-------- STORED DATA

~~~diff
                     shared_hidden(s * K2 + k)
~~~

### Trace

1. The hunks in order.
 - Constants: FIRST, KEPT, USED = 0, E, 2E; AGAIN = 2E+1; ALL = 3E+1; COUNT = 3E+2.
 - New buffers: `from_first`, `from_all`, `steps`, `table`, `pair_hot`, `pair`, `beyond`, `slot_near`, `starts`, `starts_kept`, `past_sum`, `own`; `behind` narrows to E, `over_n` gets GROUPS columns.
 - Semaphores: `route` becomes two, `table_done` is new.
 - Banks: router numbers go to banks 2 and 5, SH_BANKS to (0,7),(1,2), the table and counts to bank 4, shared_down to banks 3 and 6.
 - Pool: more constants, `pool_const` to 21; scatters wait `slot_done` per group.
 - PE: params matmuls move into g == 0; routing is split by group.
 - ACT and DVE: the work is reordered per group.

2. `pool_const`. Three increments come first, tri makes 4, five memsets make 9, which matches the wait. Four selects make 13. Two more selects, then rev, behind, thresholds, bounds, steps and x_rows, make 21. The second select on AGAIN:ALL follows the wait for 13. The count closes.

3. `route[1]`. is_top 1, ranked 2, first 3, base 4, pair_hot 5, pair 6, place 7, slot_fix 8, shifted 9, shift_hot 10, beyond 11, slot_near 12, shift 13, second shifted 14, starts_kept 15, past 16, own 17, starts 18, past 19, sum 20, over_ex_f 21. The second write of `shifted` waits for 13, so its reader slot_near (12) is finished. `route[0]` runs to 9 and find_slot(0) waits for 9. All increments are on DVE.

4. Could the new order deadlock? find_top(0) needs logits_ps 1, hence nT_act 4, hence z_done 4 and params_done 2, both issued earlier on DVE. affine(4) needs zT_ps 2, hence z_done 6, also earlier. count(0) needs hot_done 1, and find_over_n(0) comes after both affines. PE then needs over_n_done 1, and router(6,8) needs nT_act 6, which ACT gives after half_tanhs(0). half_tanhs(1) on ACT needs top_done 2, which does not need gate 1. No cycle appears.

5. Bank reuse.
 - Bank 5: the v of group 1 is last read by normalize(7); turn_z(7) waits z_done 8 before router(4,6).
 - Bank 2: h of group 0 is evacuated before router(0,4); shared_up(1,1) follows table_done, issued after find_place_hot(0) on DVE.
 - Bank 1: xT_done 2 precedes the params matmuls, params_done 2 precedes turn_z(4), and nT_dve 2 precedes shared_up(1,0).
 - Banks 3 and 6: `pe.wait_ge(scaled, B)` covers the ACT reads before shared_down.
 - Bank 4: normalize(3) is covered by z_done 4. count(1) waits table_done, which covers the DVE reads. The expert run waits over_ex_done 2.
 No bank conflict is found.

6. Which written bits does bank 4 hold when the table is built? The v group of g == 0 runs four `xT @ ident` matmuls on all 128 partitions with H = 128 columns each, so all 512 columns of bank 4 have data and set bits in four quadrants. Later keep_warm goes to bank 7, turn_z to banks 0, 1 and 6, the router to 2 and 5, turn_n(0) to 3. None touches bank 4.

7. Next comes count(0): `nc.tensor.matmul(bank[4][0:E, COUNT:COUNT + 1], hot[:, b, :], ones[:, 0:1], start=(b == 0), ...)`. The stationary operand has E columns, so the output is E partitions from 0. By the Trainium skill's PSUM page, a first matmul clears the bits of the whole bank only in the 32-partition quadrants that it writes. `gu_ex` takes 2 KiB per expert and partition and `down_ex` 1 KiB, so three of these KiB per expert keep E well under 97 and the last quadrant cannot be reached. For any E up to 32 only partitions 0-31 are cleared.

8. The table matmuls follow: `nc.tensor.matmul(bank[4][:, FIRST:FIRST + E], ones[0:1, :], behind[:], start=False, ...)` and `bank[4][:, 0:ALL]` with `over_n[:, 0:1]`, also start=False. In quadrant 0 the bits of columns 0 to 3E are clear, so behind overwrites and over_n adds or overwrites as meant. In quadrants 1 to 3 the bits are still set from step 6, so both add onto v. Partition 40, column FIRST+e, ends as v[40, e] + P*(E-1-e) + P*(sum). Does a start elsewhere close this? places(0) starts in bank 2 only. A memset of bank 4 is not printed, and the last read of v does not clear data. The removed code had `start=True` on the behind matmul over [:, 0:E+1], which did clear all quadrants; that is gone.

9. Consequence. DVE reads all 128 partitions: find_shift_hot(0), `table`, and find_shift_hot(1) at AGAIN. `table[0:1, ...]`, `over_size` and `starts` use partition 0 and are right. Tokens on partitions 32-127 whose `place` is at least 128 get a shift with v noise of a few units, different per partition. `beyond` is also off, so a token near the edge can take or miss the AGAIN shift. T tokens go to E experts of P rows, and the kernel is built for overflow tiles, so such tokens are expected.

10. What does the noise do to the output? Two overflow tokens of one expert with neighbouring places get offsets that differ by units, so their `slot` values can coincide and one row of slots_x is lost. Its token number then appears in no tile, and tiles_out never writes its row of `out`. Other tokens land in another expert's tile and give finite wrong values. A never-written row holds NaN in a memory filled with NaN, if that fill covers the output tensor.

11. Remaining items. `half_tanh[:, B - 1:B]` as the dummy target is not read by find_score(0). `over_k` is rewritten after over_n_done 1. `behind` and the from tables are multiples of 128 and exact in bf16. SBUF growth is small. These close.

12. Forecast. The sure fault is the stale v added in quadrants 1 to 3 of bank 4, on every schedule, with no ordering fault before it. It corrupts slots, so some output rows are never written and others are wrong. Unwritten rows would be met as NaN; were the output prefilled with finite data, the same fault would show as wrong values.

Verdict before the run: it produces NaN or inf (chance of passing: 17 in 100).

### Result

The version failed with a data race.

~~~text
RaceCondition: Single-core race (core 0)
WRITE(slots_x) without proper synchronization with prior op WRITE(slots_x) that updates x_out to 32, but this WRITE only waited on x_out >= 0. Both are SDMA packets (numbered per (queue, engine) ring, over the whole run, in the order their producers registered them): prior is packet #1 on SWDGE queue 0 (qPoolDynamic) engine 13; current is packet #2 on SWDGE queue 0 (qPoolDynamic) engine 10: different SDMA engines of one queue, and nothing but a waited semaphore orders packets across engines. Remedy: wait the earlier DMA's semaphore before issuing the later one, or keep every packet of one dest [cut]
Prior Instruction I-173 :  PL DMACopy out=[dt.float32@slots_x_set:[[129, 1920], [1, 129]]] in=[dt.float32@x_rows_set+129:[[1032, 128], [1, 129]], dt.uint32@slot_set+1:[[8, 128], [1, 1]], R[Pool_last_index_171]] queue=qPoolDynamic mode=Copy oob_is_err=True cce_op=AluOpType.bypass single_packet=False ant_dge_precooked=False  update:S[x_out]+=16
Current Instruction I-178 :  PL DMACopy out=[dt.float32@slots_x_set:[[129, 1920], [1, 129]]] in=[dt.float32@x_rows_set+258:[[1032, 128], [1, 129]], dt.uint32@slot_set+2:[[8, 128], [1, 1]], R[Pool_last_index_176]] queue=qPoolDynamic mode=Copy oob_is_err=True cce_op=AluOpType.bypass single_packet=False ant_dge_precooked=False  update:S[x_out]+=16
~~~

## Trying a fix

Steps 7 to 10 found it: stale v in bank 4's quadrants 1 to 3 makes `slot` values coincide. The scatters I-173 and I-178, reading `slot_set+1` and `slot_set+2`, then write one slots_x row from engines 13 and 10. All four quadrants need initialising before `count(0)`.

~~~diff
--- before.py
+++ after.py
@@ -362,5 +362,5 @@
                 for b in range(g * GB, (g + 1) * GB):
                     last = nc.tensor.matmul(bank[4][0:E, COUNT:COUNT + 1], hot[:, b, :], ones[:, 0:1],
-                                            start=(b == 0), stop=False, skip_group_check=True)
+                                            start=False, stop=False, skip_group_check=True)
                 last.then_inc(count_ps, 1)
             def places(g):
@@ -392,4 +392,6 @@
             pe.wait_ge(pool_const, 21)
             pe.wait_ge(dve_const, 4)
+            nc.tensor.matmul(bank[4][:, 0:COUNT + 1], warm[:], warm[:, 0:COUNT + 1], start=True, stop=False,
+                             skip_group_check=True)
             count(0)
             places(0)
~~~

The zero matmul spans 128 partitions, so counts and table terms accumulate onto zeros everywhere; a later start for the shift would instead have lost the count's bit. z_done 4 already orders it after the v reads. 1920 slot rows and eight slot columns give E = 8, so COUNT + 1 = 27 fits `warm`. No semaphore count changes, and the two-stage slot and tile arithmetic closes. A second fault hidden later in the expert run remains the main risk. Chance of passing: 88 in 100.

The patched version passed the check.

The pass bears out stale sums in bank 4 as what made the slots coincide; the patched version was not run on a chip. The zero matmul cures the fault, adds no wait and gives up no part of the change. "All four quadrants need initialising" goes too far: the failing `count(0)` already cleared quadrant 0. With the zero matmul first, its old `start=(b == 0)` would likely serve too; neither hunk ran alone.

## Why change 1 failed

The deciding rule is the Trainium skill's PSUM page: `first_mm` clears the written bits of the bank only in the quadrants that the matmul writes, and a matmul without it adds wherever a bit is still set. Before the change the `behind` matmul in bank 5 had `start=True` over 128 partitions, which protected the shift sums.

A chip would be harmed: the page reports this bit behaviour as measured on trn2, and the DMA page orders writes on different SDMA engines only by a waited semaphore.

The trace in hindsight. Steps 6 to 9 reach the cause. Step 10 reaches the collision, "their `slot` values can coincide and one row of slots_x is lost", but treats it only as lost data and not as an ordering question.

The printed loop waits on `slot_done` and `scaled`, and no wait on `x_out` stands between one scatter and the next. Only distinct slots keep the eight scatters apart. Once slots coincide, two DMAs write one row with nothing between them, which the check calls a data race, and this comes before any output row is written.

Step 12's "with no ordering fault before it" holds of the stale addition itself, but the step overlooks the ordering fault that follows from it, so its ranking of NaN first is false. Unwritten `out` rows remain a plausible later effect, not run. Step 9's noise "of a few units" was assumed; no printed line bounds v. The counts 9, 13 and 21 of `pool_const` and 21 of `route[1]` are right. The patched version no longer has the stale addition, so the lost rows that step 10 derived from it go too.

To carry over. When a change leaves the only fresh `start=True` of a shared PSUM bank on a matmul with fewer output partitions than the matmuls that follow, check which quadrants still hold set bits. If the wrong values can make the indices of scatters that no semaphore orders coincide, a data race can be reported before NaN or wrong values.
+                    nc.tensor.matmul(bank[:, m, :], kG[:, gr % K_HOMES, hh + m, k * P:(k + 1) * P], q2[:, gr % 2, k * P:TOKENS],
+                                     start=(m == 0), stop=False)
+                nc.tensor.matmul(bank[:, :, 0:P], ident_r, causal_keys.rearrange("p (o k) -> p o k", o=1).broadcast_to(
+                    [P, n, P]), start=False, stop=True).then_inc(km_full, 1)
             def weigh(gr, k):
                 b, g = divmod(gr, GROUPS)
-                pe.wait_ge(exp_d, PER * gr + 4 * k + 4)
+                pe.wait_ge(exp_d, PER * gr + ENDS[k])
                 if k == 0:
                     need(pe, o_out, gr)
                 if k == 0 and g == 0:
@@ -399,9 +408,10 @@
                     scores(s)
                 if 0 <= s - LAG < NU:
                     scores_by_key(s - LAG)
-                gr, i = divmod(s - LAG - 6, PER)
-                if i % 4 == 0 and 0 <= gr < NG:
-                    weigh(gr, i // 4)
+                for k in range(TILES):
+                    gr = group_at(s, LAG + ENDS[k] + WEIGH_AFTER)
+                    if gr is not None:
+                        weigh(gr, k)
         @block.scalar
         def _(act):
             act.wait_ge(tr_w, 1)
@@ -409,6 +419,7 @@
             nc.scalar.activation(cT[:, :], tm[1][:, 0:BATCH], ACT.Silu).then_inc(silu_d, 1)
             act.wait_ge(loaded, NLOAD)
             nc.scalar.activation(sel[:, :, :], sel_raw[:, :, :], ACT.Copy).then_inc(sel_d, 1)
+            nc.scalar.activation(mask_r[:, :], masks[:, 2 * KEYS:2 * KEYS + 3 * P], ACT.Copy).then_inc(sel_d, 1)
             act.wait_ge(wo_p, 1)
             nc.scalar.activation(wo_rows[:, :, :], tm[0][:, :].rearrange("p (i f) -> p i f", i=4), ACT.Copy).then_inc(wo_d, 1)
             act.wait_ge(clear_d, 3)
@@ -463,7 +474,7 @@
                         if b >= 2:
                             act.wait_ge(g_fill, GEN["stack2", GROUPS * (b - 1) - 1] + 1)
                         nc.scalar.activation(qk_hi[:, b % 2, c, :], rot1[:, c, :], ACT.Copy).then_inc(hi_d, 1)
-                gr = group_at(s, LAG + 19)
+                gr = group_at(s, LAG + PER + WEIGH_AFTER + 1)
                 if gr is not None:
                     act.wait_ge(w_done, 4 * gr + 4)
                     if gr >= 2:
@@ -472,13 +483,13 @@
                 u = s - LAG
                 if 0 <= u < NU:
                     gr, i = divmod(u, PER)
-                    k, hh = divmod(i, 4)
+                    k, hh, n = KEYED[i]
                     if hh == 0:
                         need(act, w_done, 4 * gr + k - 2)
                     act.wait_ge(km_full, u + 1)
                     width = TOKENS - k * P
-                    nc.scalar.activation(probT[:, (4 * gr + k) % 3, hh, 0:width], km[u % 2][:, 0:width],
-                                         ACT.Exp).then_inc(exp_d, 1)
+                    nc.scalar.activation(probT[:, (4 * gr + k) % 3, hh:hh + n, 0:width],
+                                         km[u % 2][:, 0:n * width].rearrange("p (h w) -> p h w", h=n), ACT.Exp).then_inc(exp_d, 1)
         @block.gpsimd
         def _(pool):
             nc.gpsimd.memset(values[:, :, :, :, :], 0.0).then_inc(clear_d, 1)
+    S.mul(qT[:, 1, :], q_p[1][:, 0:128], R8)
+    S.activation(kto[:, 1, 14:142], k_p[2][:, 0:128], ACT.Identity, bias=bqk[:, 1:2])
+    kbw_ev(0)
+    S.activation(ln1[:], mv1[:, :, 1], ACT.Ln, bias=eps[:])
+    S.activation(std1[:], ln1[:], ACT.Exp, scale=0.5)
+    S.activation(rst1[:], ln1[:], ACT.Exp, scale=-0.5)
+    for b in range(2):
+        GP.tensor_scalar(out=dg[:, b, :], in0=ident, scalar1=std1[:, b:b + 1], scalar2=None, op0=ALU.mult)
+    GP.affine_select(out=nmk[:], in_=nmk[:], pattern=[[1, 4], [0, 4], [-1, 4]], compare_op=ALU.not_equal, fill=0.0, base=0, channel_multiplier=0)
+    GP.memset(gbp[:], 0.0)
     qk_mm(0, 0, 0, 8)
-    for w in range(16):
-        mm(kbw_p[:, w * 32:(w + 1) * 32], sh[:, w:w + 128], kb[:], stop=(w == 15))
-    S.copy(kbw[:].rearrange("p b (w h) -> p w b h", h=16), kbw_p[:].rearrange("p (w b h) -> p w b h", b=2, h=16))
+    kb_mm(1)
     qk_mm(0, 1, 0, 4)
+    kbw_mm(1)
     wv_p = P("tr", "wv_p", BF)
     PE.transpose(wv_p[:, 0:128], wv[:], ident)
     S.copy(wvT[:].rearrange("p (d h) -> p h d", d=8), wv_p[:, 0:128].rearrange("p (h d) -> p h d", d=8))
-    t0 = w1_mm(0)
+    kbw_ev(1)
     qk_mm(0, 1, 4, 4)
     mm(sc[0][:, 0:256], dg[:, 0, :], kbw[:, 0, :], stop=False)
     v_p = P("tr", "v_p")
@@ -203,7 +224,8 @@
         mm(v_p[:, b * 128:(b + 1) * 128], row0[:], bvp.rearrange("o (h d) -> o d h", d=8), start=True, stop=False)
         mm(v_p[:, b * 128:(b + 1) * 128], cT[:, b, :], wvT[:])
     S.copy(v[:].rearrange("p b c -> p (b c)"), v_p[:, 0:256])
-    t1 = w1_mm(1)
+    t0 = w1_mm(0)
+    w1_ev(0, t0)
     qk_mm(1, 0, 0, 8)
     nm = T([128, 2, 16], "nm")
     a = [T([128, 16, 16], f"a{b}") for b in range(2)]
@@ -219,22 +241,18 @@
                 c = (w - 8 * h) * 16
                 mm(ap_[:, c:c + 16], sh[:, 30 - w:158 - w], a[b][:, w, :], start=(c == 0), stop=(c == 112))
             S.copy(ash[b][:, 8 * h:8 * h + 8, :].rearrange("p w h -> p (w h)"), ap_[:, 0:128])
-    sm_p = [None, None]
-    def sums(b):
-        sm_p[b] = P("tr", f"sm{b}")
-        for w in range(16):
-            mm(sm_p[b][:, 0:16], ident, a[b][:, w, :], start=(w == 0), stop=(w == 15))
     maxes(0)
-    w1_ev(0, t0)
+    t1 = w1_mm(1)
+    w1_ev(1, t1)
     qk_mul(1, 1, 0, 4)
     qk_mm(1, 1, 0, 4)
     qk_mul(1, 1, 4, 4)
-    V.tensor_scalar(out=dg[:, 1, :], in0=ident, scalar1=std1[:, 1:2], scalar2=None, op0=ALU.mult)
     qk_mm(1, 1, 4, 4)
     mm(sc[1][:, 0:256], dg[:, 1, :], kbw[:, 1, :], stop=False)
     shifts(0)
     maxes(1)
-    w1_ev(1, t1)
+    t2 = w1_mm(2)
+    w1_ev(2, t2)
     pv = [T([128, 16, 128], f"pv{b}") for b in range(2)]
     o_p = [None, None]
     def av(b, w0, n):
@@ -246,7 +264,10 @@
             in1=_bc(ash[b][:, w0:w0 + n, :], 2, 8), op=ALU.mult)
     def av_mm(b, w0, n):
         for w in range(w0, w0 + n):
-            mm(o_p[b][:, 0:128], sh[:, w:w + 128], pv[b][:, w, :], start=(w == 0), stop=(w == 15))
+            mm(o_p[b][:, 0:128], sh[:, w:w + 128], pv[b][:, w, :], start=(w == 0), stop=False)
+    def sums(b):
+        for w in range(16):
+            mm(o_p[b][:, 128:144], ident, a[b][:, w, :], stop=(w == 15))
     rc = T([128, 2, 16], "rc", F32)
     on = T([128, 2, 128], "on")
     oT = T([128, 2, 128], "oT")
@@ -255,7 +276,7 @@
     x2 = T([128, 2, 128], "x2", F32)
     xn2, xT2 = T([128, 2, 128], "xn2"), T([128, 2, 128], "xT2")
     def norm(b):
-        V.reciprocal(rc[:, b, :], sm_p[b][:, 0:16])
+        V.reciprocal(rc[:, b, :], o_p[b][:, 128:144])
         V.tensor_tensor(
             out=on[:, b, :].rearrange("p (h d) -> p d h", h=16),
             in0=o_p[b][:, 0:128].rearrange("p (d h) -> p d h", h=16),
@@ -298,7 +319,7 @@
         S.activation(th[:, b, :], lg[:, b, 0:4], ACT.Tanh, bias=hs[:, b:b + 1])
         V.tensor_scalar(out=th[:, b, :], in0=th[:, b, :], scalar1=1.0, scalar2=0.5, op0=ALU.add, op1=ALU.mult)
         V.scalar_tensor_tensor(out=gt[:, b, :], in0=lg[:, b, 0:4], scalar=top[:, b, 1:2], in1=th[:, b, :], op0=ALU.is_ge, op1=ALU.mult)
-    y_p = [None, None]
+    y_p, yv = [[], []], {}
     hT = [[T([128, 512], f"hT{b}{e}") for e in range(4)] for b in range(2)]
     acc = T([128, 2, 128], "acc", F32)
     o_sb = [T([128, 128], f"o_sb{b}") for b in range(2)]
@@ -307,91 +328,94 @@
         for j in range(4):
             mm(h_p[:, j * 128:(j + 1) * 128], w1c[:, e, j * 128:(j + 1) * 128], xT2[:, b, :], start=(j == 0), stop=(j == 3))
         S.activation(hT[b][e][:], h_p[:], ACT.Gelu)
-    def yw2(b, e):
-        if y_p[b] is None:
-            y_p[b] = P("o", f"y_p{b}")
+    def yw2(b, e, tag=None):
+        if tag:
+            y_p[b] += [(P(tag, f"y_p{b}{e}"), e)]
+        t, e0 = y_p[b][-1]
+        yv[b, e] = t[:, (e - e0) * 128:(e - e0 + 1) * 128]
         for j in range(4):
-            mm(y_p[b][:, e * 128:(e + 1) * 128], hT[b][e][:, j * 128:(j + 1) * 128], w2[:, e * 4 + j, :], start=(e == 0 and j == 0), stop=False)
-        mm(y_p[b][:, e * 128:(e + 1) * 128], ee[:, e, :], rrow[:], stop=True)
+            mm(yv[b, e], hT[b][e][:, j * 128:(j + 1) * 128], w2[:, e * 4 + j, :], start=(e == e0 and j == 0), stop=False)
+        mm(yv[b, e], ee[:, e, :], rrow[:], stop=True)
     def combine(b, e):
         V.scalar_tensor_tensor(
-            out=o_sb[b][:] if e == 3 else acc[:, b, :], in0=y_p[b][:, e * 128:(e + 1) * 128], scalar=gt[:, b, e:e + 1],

----------------

TRY IT:
The entries above hold a line with "1. The hunks in order." and a later line with "- ACT and DVE: the". Write out exactly those lines and all lines between, nothing more.

RESPONSE TO THIS TASK:
1. The hunks in order.
 - Constants: FIRST, KEPT, USED = 0, E, 2E; AGAIN = 2E+1; ALL = 3E+1; COUNT = 3E+2.
 - New buffers: `from_first`, `from_all`, `steps`, `table`, `pair_hot`, `pair`, `beyond`, `slot_near`, `starts`, `starts_kept`, `past_sum`, `own`; `behind` narrows to E, `over_n` gets GROUPS columns.
 - Semaphores: `route` becomes two, `table_done` is new.
 - Banks: router numbers go to banks 2 and 5, SH_BANKS to (0,7),(1,2), the table and counts to bank 4, shared_down to banks 3 and 6.
 - Pool: more constants, `pool_const` to 21; scatters wait `slot_done` per group.
 - PE: params matmuls move into g == 0; routing is split by group.
 - ACT and DVE: the work is reordered per group.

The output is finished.